Trail footage from counties of the west coast of southern Florida shows the animals struggling to walk. They appear to have no trouble using their front legs, but their hind legs crisscross and sometimes completely give out under their weight as they walk, causing them to stumble and struggle to continue walking. The video footage has shown eight panthers (mostly kittens) and an adult bobcat that appears to have the same condition.

“We have not seen anything like this in wild panthers or bobcats in Florida before,” said Florida Fish and Wildlife Conservation (FWC) spokeswoman Carli Segelson told Fort Myers News-Press in an email.

One panther and one bobcat that were tested showed positive signs of neurological damage.

Wildlife officials say the animals are struggling with “coordinating their back legs.”

“While we do not know what is causing the abnormal gait, possible causes include a variety of toxins and infectious diseases, many of which have been ruled out,” Segelson said. “The affected animals that we have had in hand have not had distemper.”

Several videos of affected cats were collected from Lee, Collier, and Sarasota counties. FWC believes at least one cat in Charlotte is also suffering from the condition.

“The number of animals exhibiting these symptoms is relatively few; however, any disease or condition impacting multiple animals is cause for concern,” Segelson explained. “We are increasing monitoring efforts to determine the full scope of the issue.”

The FWC is now testing the cats for additional toxins, including rat poison, along with other possible infectious diseases and nutritional deficiencies. They have not shared the eliminated conditions with the public as of the time of this writing.
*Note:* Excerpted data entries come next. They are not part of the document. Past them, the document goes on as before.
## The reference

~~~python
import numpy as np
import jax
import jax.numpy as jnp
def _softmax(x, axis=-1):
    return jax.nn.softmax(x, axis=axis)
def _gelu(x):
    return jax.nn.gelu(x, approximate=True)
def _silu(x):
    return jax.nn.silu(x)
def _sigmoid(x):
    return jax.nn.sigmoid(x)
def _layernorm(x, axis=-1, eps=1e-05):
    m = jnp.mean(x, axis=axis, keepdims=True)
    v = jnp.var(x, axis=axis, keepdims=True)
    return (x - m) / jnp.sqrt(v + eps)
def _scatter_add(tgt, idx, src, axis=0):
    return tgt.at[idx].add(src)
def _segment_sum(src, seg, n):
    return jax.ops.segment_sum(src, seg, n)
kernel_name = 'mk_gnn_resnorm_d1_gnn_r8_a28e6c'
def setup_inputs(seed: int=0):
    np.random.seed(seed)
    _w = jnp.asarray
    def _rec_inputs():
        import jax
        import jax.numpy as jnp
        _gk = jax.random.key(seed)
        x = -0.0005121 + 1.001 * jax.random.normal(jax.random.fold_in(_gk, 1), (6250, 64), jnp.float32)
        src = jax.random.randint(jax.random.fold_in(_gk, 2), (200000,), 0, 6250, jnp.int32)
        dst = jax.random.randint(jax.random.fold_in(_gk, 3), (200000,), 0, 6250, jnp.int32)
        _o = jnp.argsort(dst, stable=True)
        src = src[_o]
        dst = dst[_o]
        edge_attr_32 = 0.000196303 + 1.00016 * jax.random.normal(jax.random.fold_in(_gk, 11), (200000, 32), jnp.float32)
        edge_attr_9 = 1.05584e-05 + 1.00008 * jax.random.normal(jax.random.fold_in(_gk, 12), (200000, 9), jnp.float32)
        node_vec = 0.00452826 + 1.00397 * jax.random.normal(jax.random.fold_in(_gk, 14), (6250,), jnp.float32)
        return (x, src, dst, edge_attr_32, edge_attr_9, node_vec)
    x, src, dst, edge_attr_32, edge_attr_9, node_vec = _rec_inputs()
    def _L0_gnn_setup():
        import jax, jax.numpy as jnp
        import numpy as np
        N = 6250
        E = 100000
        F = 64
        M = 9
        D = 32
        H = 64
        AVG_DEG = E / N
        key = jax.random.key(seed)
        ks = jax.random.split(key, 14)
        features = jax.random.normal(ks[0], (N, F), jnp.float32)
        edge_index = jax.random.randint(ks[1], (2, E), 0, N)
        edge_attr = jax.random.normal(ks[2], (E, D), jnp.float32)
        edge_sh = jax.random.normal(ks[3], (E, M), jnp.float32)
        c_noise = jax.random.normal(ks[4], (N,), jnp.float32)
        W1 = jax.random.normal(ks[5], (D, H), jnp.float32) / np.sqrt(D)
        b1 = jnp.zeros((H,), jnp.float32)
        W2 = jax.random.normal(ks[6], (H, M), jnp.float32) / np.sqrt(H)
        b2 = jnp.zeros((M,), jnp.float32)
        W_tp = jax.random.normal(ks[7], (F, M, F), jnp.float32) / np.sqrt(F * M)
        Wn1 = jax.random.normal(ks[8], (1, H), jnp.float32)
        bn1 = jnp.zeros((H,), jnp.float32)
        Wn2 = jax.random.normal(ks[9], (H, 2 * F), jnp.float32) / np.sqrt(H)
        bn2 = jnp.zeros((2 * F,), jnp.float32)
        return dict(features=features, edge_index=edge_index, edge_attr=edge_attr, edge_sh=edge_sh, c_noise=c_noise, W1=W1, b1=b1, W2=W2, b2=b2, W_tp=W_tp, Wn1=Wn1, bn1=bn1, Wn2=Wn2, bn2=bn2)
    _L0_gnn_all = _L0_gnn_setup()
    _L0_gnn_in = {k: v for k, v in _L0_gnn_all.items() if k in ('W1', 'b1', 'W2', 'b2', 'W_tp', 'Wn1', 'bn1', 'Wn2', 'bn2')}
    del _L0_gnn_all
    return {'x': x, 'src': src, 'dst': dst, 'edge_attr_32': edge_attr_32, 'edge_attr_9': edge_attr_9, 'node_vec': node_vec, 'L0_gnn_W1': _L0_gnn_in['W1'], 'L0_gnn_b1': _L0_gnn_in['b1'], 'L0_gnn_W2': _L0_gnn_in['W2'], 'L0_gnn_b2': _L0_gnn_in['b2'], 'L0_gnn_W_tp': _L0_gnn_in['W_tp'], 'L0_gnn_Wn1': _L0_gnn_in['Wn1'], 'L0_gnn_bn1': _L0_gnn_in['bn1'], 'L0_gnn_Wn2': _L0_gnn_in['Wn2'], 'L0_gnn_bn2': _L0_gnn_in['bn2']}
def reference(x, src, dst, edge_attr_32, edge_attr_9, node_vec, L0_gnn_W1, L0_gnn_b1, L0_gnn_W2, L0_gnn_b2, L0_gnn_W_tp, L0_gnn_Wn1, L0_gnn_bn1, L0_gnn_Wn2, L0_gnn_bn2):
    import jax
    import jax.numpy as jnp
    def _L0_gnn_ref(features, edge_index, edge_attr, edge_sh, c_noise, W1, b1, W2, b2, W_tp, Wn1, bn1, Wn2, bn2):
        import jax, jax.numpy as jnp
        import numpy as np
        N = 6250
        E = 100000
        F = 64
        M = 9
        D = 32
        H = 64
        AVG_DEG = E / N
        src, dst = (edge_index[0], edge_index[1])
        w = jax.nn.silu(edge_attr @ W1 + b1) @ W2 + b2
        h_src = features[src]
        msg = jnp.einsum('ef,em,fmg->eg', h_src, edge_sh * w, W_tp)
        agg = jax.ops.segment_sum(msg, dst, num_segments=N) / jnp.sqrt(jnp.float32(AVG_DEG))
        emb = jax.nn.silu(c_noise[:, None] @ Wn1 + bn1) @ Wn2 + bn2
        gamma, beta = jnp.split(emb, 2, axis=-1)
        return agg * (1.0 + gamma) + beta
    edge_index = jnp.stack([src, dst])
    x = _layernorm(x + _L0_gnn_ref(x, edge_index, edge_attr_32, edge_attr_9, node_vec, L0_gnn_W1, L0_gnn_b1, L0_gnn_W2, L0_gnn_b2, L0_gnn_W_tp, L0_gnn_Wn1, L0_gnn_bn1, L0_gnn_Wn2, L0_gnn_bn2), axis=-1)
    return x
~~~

In a news release, the FWC asked the public to submit any video footage of photos “that happen to capture animals that appear to have a problem with their rear legs” to their panther sighting webpage at MyFWC.com/PantherSightings. If you have larger files, they ask that you please contact the FWC at [email protected].

Here is some video footage of affected panthers:

There is one possible cause that isn’t being mentioned.
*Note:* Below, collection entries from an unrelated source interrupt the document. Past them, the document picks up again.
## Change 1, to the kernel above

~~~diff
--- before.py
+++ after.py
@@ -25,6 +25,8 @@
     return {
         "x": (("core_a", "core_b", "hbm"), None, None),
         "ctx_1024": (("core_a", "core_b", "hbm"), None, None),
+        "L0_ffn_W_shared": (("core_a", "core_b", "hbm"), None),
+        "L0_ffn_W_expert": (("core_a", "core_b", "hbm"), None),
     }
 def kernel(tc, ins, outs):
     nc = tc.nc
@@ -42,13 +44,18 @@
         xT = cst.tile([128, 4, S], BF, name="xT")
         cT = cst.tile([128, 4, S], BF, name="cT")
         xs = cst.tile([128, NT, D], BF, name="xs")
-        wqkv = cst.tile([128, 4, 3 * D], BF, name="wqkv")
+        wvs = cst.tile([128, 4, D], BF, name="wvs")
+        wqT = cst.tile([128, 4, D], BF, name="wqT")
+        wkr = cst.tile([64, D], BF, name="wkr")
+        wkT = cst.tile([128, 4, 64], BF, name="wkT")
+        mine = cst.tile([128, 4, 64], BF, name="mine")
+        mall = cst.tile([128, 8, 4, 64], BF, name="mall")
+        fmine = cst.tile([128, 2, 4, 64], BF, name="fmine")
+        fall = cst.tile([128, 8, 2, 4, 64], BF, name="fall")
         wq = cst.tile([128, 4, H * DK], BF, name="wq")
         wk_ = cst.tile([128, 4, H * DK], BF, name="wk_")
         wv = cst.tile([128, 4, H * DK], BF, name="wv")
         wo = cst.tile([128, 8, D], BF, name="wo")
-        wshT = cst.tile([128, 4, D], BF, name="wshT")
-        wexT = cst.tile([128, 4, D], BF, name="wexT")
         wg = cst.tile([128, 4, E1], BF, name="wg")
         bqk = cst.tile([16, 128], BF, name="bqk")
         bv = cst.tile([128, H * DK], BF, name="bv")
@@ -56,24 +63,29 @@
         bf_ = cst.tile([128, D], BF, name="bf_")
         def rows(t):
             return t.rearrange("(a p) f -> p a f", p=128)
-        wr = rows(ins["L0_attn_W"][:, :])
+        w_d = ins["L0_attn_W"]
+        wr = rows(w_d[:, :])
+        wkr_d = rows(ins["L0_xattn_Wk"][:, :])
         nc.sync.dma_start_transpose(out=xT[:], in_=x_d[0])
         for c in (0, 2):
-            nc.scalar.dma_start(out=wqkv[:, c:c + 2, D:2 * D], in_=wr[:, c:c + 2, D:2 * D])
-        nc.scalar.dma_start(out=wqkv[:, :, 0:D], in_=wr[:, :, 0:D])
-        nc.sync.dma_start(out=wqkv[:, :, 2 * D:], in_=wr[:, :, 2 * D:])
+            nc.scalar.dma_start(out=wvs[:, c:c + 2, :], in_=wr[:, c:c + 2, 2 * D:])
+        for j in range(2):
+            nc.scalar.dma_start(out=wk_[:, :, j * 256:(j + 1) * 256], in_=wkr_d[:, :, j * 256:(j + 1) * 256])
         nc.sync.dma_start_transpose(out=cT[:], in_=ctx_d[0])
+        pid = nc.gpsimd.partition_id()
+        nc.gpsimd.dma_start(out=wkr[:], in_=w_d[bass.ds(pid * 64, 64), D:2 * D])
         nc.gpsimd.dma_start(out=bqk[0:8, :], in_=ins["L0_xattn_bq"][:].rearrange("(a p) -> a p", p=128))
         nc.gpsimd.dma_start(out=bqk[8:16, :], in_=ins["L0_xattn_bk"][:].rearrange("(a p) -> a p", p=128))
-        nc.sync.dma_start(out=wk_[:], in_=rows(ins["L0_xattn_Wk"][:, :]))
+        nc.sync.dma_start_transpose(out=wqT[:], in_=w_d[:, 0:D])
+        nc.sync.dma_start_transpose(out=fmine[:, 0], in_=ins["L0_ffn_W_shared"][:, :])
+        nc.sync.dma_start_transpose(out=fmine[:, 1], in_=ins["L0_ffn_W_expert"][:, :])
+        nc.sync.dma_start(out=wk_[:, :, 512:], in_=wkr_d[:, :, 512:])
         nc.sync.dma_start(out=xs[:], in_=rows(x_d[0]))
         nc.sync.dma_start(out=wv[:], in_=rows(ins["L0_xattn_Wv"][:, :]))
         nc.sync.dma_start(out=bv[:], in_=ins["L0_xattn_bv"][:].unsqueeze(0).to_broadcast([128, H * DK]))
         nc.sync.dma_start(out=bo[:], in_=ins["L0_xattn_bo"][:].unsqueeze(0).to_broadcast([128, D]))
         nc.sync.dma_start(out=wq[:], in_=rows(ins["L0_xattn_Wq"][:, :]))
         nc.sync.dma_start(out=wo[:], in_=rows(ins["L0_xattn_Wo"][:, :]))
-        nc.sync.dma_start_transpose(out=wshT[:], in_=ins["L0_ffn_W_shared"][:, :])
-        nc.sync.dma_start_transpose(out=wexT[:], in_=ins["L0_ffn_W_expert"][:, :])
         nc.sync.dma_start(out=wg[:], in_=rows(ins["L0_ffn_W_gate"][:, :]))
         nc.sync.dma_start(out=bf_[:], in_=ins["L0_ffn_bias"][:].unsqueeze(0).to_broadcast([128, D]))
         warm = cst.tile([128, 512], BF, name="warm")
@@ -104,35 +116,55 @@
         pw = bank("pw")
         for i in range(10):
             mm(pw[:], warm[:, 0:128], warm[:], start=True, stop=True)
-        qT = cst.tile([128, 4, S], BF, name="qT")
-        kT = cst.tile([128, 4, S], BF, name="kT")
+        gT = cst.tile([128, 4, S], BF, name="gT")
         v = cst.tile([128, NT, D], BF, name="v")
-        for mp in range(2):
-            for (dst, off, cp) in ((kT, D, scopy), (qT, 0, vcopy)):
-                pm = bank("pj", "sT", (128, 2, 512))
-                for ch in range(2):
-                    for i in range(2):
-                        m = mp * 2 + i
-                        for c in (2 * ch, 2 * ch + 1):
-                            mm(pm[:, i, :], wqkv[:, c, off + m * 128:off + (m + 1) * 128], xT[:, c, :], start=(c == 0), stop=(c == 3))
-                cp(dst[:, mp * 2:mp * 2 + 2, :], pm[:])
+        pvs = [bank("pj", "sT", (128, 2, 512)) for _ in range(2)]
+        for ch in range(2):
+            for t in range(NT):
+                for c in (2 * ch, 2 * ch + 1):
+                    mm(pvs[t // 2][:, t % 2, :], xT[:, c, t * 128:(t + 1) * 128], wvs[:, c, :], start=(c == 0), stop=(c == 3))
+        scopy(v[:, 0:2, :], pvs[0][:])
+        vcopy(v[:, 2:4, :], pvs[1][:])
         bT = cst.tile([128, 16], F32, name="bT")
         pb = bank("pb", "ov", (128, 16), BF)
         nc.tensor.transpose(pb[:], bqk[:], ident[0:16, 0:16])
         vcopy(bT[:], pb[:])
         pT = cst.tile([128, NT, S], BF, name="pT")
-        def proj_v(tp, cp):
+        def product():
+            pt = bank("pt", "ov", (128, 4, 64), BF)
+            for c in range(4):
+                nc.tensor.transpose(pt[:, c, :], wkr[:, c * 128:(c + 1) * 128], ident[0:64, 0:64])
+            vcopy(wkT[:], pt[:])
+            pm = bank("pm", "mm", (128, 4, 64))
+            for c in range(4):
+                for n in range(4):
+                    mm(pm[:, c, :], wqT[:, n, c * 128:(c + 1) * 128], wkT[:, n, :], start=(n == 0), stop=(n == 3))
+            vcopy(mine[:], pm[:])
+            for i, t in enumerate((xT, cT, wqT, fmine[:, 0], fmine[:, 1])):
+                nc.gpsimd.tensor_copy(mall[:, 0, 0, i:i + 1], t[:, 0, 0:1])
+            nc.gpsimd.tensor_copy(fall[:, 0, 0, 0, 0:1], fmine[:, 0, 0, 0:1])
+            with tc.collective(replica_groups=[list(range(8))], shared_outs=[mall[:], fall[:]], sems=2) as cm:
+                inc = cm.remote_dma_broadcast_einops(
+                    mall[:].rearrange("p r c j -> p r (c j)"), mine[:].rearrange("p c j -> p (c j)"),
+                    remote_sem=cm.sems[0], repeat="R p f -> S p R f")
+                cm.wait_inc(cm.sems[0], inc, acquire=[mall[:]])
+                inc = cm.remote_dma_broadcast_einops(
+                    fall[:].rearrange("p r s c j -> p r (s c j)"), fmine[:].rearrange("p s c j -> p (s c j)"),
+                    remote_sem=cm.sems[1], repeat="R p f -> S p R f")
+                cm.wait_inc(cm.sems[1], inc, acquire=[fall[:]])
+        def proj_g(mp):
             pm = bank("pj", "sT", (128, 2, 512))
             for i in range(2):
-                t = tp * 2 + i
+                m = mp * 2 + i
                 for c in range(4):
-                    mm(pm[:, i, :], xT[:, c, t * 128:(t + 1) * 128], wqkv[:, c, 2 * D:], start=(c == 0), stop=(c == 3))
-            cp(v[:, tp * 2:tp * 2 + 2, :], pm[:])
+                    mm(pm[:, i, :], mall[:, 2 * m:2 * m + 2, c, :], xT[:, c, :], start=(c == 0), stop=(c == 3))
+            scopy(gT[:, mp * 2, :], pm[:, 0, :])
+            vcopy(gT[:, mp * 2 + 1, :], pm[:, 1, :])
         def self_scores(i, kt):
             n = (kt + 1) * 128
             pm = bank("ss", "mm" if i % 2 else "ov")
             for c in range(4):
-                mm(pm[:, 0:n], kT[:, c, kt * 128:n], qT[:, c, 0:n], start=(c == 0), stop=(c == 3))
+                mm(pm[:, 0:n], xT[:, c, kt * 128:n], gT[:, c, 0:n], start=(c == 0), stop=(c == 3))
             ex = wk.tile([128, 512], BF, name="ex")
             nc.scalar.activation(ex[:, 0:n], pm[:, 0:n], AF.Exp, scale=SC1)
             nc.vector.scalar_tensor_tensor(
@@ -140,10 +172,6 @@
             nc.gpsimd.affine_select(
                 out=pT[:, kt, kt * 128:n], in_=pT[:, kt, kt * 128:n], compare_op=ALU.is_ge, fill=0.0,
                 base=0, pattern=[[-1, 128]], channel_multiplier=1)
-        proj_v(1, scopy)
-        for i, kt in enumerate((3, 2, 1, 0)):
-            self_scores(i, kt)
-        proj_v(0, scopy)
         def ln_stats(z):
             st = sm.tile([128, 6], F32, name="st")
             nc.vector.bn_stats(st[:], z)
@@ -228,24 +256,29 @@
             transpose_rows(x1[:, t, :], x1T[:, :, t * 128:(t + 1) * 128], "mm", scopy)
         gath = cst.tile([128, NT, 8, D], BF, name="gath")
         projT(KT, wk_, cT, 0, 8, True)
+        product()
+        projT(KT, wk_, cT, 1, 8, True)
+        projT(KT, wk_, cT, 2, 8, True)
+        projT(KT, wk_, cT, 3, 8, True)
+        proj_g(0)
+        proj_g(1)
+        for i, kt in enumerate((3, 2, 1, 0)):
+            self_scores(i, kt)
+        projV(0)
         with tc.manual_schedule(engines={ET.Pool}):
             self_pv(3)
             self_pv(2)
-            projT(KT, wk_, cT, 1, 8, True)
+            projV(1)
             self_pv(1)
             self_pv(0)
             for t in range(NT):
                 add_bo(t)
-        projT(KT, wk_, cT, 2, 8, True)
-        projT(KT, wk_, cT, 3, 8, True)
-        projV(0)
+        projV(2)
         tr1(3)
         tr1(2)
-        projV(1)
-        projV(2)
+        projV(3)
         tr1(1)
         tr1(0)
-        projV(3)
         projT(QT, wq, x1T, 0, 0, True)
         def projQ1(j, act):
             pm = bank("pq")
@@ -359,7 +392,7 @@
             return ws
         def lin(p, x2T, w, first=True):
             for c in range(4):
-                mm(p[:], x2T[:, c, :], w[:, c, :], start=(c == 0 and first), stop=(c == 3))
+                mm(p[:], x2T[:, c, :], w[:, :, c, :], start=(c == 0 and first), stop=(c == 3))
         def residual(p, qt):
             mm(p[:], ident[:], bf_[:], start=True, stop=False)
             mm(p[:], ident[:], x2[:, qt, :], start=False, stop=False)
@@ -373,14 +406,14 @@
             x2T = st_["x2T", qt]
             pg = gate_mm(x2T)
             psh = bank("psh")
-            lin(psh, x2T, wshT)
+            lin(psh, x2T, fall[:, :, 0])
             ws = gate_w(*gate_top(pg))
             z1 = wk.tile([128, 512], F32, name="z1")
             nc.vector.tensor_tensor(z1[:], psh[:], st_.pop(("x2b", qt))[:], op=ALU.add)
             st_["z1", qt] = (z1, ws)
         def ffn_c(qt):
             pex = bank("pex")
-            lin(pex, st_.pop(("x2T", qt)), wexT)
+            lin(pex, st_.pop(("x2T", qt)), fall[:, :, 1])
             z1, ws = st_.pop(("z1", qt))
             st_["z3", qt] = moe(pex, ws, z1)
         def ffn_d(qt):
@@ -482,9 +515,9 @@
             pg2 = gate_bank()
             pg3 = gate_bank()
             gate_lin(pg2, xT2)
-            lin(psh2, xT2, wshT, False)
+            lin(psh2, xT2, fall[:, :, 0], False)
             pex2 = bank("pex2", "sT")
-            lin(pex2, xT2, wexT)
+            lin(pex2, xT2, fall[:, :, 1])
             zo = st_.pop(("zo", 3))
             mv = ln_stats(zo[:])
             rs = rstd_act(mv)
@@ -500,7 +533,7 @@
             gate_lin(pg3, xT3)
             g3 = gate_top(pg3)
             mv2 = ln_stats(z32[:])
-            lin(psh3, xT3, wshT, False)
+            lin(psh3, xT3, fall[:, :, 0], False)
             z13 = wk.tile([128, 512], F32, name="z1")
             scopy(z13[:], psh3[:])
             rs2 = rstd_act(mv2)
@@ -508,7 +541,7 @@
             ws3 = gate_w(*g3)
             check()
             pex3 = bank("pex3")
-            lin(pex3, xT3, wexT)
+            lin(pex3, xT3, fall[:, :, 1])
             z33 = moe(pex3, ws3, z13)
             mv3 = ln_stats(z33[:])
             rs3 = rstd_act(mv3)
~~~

I’ve been scouring the internet in search of information on this, and as of the time of this writing, I have been unable to find any discussion on one possible cause of this strange big cat behavior: prion disease.

Recently, we reported on the rise in cases of a prion disease called Chronic Wasting Disease (CWD, also referred to as “Zombie Deer Disease”) in cervids. The symptoms in the panthers and bobcats in Florida sound similar, so I did some digging to see if this kind of disease infects cats.

It turns out, it does. It is called Feline Spongiform Encephalopathy (FSE) and it is a neurodegenerative disease, caused by a prion, that affects members of the cat family. According to a report from The Center for Food Security and Public Health at Iowa State University,

Once the clinical signs appear, this disease is invariably fatal. FSE is caused by the same agent that is responsible for bovine spongiform encephalopathy (BSE) in cattle.

FSE has been documented in domesticated cats (housecats) and captive wild cats including cheetahs (Acinonyx jubatus), pumas (Puma [Felis] concolor), ocelots (Leopardus [Felis] pardalis), tigers (Panthera tigris), lions (P. leo), an Asian golden cat (Catopuma temminckii) and an Asian leopard cat (Prionailurus [Felis] bengalensis). (source)

An early sign of prion disease in animals is problems with walking – in particular, issues with hind legs. This has also been noted in felines with prion disease:

Gait abnormalities and ataxia are also common, and typically affect the hindlegs first. Affected cats often display poor judgment of distance. Some cats develop a rapid, crouching, hypermetric gait. (source)

Prion diseases are characterized by sponge-like holes in brain tissue. They are notoriously difficult to diagnose, untreatable, and ultimately fatal. Prions are very difficult to kill.

Prions are known to cause disease in animals and humans.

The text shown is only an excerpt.